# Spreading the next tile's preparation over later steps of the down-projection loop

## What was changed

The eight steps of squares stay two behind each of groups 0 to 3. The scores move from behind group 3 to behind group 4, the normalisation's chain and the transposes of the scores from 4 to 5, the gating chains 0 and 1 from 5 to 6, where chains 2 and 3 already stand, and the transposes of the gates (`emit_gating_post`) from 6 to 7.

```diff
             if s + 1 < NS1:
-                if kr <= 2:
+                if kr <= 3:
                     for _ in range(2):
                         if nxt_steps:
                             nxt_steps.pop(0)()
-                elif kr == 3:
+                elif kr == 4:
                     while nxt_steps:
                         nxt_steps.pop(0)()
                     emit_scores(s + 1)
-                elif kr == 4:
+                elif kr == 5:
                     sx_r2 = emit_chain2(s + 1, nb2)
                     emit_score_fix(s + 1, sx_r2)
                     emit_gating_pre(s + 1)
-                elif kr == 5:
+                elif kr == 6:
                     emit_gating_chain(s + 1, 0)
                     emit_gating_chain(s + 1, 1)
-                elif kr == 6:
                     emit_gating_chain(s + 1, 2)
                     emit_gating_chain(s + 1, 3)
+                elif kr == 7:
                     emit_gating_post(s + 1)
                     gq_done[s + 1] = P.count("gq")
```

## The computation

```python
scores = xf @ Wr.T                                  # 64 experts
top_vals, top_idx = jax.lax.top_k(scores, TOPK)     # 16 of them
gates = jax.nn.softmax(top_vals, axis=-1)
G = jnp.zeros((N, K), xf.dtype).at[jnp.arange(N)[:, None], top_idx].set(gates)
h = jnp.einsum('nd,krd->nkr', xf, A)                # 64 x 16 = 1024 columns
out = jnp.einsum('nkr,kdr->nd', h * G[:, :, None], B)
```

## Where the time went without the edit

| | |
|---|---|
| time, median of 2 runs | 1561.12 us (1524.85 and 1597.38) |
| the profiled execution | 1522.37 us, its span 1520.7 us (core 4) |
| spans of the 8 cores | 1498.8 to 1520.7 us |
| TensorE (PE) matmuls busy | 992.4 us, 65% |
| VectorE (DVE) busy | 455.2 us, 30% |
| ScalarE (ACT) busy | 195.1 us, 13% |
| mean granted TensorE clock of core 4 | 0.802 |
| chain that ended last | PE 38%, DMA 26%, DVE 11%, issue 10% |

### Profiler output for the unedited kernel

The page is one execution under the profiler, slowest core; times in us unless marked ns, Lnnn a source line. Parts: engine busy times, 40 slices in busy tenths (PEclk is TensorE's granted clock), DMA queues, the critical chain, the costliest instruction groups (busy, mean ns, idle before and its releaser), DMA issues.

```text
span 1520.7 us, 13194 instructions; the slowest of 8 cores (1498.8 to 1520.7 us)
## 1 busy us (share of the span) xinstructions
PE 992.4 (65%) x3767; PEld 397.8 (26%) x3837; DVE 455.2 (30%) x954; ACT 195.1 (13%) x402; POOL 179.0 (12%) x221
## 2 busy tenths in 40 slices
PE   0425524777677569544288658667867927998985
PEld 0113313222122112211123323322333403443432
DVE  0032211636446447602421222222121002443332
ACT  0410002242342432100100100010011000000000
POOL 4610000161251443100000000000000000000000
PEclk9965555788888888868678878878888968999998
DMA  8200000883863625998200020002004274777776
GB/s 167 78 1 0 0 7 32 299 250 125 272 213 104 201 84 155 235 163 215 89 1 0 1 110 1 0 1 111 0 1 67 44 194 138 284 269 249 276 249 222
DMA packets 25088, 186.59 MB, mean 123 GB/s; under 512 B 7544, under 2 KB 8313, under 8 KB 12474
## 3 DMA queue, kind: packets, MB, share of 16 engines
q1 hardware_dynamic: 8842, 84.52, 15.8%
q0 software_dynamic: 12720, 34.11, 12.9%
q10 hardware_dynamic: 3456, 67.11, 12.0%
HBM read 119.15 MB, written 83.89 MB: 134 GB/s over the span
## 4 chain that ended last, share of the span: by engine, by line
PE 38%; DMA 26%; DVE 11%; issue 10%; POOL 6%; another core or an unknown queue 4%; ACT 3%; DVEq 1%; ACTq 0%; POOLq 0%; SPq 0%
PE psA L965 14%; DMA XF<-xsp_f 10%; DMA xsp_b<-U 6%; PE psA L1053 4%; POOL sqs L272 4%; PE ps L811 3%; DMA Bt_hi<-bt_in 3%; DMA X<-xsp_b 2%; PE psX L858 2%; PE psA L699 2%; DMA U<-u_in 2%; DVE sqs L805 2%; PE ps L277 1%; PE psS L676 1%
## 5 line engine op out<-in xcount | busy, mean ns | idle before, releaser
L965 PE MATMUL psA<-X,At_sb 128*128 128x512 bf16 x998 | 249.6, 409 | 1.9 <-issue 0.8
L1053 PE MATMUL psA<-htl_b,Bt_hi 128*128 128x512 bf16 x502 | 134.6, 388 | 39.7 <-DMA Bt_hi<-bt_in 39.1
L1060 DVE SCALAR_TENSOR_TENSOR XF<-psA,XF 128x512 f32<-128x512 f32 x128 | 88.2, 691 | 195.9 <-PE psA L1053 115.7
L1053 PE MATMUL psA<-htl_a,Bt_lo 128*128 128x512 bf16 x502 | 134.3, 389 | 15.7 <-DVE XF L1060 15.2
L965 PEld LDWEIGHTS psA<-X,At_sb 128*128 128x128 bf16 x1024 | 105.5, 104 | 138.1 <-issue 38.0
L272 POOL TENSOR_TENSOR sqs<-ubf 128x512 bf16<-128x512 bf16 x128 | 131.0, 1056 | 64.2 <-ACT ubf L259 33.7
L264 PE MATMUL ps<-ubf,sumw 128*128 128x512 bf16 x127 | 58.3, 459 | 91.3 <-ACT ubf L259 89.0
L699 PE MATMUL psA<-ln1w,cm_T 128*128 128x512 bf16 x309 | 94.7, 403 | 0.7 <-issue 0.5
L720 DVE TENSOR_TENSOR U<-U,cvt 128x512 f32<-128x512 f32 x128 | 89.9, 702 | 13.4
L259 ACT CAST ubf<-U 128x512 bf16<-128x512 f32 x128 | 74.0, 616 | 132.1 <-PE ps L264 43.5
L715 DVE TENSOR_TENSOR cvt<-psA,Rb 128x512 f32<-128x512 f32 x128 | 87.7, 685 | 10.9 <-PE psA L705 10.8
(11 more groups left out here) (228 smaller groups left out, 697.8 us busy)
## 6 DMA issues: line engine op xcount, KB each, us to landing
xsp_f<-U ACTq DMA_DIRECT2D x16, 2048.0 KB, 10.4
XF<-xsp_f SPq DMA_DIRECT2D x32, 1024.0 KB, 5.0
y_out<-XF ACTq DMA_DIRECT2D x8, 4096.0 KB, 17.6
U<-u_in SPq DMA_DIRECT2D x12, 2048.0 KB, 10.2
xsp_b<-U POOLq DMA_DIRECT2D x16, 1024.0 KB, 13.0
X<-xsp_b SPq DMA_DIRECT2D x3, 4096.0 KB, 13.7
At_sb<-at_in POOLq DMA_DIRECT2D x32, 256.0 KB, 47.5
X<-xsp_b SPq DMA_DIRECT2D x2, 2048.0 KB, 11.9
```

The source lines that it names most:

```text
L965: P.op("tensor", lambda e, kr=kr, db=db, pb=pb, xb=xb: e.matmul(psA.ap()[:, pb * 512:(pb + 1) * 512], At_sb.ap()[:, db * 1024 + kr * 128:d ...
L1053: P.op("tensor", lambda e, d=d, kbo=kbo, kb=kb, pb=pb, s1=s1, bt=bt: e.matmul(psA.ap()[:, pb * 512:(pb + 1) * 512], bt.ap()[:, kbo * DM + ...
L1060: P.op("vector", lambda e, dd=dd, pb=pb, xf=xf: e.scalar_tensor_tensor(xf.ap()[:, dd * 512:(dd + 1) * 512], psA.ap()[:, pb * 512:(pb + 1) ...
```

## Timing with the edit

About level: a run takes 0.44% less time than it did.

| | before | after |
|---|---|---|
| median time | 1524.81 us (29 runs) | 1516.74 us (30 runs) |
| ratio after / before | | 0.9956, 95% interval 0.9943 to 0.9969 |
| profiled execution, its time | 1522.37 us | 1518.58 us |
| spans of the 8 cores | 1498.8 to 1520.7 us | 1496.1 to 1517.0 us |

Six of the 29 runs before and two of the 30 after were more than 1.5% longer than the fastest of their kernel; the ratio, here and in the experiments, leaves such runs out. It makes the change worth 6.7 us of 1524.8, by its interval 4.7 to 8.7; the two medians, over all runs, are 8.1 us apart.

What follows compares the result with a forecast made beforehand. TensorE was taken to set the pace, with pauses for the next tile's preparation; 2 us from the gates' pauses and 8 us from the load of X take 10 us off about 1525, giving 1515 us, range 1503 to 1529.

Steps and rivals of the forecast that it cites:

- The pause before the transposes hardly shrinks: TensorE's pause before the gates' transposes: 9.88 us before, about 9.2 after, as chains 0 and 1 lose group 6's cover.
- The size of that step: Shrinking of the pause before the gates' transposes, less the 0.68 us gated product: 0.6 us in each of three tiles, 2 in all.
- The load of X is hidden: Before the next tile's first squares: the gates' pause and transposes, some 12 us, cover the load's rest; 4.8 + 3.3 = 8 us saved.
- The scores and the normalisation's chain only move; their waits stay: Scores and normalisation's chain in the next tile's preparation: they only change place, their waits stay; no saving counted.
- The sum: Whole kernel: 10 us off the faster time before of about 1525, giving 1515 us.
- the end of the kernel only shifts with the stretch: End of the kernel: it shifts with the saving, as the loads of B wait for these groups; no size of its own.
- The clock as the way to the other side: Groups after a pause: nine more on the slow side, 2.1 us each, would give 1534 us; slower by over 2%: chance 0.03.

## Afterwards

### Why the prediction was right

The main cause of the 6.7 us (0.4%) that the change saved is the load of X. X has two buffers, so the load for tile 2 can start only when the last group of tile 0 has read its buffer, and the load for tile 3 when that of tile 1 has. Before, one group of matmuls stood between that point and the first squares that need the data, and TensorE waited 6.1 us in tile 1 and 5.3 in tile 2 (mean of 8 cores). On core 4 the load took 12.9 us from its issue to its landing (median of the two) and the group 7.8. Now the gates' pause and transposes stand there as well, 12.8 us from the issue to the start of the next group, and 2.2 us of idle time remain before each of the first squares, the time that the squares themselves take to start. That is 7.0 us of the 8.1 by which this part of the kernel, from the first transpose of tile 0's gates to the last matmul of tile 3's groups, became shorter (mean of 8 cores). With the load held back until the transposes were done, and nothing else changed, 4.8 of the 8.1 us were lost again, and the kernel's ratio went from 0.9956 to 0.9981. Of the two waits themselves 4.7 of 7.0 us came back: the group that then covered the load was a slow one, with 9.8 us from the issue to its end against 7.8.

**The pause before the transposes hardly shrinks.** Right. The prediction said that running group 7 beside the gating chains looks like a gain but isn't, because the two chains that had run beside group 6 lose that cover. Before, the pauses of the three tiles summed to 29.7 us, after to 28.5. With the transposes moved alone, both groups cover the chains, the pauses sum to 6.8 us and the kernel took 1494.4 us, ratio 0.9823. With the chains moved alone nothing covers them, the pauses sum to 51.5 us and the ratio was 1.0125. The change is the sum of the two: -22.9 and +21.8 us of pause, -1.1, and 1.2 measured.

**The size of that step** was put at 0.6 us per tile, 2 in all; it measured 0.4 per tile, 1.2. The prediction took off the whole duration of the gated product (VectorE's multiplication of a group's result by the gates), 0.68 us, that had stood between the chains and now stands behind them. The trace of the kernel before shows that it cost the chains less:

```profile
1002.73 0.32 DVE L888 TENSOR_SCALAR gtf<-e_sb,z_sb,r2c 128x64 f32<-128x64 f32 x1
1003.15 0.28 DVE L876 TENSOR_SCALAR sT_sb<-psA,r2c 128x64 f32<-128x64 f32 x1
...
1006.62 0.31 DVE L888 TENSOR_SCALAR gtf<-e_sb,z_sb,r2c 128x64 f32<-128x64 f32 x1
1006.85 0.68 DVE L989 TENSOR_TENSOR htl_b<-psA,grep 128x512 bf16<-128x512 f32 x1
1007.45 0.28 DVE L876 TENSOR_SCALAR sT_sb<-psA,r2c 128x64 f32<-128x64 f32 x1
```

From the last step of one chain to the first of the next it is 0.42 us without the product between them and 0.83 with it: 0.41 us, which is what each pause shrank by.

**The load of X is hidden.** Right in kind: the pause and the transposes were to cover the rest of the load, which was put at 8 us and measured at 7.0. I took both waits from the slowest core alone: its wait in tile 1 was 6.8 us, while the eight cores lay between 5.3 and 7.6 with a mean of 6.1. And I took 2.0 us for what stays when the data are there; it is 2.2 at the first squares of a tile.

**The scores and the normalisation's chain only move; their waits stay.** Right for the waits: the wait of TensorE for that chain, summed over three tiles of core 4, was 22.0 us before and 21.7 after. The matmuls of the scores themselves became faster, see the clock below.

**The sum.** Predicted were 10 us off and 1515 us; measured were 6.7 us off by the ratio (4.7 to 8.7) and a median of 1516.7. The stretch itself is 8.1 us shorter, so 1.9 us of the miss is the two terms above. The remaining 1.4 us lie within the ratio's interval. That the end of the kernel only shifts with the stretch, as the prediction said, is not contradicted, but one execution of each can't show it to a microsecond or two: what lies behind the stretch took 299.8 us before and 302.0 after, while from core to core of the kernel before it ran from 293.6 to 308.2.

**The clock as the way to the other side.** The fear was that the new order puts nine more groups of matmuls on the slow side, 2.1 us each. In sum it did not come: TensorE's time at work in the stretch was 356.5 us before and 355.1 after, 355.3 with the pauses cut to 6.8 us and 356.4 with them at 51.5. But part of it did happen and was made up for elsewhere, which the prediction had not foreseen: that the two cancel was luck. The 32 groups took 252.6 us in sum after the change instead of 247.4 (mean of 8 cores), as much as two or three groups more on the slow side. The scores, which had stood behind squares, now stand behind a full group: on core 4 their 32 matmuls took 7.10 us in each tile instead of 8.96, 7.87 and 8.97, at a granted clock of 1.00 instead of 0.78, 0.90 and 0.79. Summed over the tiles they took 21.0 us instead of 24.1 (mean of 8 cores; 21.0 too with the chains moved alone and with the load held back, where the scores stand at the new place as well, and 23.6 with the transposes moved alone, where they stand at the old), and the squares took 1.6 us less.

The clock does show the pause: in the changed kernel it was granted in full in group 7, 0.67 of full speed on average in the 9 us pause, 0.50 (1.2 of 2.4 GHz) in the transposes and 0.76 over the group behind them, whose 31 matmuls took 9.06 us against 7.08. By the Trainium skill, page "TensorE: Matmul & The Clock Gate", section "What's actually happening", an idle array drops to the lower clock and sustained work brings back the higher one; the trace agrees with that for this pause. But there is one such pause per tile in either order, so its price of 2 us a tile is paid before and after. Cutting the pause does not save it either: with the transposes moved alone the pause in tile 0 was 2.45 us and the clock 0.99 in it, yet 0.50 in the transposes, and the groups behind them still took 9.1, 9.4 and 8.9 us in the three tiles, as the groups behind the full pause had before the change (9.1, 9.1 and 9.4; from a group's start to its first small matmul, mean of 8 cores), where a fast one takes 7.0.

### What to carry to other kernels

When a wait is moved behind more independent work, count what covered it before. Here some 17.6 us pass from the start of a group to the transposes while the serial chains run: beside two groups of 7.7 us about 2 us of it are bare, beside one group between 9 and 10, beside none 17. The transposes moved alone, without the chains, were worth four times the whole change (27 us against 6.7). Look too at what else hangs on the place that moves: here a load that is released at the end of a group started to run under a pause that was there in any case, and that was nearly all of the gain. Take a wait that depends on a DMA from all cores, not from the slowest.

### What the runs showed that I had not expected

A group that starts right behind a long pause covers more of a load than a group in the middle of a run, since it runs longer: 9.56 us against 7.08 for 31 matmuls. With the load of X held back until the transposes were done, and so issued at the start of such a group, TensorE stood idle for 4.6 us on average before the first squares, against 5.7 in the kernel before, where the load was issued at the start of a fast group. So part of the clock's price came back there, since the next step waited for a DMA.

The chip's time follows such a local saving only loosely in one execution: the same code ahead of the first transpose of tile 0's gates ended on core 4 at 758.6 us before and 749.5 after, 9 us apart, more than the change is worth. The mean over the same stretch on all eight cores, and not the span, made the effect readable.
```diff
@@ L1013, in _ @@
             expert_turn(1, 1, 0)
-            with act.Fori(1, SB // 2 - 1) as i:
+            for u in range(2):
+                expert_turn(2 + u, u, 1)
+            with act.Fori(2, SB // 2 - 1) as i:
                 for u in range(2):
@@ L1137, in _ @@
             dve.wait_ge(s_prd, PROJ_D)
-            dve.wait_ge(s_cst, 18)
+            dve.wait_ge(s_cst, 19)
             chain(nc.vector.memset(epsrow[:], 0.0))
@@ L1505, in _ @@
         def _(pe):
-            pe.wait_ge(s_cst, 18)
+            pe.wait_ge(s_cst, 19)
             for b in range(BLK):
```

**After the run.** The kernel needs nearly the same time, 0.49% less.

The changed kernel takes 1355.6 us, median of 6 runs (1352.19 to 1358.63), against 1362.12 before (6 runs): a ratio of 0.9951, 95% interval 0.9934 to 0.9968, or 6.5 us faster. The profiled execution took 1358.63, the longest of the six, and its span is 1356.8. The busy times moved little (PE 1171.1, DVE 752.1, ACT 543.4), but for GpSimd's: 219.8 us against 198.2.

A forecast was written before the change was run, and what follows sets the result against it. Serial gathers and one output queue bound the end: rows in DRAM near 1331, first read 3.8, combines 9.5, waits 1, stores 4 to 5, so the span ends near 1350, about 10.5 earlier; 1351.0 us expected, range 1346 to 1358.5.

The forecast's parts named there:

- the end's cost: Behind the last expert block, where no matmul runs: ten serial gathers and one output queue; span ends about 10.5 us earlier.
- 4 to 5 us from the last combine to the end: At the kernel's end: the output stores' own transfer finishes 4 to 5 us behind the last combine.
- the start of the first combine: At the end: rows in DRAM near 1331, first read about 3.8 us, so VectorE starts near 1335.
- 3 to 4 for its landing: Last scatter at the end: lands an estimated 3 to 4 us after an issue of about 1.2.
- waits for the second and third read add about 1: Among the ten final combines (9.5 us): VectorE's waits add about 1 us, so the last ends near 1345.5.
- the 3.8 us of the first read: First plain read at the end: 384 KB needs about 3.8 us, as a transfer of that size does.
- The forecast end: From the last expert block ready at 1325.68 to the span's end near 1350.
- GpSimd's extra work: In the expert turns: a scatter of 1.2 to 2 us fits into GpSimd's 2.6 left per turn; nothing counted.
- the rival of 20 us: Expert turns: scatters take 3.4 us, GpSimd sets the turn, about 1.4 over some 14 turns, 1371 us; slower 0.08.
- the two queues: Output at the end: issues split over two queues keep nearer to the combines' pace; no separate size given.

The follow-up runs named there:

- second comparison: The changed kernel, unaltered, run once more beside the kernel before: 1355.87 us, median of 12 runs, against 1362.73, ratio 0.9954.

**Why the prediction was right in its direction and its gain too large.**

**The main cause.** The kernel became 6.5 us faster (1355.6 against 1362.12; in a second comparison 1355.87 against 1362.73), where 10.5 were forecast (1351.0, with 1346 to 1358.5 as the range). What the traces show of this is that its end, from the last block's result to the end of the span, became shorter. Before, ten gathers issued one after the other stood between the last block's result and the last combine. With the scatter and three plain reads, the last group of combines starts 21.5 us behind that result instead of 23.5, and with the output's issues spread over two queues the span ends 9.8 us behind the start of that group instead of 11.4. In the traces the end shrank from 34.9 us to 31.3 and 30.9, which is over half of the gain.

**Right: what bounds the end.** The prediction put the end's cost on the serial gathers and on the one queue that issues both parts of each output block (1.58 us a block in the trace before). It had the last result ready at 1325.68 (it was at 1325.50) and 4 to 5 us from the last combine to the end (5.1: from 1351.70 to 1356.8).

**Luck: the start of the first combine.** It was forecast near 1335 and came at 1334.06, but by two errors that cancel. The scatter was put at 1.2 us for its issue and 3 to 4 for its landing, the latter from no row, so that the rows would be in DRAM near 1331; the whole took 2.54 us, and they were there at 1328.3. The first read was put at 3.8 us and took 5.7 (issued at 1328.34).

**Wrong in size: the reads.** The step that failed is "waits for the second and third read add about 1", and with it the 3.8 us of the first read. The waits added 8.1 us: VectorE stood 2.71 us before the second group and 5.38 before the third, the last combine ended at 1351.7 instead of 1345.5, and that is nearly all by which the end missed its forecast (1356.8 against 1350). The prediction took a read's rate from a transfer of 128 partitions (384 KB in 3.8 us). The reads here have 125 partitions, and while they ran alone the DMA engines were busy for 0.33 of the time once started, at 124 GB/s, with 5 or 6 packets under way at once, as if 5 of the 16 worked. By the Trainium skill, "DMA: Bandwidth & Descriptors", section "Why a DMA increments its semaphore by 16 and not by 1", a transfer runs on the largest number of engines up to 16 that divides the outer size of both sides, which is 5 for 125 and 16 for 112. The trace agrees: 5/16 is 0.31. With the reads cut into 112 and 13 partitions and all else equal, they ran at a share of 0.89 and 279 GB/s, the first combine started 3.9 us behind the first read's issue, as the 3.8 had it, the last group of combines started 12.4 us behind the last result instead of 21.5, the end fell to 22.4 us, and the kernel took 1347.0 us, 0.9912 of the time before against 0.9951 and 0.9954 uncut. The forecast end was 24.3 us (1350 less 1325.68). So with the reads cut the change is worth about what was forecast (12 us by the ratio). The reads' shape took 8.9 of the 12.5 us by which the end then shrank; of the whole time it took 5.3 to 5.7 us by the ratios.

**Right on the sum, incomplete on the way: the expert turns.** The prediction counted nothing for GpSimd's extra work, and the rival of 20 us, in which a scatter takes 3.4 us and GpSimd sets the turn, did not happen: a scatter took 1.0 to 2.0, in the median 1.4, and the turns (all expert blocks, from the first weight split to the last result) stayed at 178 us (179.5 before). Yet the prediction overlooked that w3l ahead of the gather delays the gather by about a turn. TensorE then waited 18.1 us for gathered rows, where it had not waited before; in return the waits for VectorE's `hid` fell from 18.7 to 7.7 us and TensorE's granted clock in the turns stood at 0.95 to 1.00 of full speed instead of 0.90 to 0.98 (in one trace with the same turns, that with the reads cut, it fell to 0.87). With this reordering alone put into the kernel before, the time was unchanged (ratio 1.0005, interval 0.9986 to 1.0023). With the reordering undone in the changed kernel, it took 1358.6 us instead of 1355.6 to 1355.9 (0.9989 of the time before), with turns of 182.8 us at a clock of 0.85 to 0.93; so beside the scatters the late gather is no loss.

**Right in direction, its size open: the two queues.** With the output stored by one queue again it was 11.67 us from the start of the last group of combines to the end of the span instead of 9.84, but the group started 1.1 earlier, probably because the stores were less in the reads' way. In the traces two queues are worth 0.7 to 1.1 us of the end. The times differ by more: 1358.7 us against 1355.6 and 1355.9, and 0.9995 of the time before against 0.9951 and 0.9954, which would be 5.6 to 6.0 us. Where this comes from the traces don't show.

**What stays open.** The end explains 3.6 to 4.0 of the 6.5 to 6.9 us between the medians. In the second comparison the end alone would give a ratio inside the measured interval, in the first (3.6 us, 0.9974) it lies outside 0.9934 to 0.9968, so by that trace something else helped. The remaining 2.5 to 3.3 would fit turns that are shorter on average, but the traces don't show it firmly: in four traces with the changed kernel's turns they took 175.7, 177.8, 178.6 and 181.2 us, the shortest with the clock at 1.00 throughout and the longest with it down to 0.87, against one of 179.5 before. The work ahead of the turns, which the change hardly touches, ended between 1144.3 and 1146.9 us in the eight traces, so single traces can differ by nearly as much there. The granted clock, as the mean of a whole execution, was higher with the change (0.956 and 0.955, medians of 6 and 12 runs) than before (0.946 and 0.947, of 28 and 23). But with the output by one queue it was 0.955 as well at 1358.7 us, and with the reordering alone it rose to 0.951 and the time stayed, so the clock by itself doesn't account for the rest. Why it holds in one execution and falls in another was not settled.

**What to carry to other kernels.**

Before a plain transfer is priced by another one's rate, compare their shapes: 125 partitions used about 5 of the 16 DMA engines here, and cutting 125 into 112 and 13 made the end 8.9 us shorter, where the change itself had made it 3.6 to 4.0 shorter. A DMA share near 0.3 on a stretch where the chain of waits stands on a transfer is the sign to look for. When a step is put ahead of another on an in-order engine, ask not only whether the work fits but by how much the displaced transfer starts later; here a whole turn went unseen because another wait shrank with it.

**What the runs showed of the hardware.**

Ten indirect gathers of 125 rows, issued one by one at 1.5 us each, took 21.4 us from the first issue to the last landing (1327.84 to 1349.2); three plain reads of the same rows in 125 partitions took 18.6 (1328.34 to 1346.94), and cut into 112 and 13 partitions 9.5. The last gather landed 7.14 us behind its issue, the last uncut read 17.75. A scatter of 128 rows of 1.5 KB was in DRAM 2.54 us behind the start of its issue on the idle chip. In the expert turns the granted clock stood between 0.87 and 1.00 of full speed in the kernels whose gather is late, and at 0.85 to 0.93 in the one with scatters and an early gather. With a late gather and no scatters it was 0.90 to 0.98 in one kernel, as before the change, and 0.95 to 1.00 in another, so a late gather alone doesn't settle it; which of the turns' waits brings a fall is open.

ABOUT THIS EXERCISE - In the entries above, copy each line that contains the string "needs".

REPLY TO THE TASK -
**After the run.** The kernel needs nearly the same time, 0.49% less.
- the 3.8 us of the first read: First plain read at the end: 384 KB needs about 3.8 us, as a transfer of that size does.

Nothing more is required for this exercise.